Assigned task
Using the records below, find every line that includes "bitcast" and copy it.

▬▬▬▬▬▬▬▬▬▬

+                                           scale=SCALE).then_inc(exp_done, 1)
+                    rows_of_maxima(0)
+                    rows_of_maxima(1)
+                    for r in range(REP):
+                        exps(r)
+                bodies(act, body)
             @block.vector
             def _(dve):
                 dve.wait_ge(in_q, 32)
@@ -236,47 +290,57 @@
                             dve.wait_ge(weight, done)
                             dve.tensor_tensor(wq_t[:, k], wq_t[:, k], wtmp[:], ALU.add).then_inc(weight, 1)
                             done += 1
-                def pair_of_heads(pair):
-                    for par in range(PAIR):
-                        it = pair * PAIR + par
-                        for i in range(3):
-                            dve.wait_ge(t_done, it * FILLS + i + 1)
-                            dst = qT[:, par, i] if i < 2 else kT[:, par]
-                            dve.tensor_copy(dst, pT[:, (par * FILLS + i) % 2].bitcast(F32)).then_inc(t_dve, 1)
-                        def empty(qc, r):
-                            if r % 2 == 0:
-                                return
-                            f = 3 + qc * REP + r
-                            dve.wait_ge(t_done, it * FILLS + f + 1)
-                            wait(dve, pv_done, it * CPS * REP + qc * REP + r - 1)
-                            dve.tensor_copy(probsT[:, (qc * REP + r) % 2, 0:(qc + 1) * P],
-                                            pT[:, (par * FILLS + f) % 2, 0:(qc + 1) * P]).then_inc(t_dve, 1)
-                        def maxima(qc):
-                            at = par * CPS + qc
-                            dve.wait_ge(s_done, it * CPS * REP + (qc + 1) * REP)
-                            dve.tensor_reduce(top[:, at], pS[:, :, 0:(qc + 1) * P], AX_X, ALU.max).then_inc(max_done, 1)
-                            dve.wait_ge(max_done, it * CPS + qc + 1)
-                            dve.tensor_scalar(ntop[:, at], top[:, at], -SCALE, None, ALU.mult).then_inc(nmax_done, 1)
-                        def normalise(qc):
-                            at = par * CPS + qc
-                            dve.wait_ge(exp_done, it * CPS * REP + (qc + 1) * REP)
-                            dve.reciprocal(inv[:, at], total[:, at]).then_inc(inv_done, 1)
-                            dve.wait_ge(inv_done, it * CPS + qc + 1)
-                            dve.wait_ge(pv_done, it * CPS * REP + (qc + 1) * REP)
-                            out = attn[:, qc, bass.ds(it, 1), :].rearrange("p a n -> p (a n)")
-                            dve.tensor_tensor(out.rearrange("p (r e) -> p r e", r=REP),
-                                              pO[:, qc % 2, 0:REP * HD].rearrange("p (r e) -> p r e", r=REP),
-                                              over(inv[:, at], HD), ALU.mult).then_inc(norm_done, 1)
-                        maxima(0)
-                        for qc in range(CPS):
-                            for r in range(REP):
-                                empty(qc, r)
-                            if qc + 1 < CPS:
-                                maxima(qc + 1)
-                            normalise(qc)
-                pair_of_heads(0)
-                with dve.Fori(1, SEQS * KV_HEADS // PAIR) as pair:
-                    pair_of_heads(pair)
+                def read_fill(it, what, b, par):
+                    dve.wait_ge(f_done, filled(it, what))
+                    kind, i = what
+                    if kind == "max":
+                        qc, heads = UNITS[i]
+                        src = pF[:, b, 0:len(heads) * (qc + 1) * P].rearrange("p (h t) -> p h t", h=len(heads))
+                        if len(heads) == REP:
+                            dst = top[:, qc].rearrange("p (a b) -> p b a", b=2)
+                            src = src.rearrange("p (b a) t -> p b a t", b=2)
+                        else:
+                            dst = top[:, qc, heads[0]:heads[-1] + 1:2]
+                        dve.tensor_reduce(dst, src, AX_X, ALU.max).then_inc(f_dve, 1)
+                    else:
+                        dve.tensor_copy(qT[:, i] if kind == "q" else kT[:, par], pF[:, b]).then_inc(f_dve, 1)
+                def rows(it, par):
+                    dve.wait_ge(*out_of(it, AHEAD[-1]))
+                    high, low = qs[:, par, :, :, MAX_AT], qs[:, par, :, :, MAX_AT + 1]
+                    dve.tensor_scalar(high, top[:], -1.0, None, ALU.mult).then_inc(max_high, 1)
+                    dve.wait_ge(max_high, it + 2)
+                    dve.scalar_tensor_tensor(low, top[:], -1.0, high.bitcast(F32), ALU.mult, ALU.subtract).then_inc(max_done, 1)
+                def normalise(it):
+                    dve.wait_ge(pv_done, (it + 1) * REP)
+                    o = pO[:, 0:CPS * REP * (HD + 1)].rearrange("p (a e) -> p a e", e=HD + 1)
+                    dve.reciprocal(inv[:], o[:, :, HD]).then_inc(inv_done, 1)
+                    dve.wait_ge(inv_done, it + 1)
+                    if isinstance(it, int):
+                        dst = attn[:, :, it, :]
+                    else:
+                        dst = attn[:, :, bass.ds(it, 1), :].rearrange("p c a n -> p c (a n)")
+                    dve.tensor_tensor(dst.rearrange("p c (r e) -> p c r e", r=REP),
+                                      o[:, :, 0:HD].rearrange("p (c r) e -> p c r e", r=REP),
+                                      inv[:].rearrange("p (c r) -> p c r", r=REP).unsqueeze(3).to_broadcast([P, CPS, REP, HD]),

▬▬▬▬▬▬▬▬▬▬

Solution to the exercise
-                            dve.tensor_copy(dst, pT[:, (par * FILLS + i) % 2].bitcast(F32)).then_inc(t_dve, 1)
+                    dve.scalar_tensor_tensor(low, top[:], -1.0, high.bitcast(F32), ALU.mult, ALU.subtract).then_inc(max_done, 1)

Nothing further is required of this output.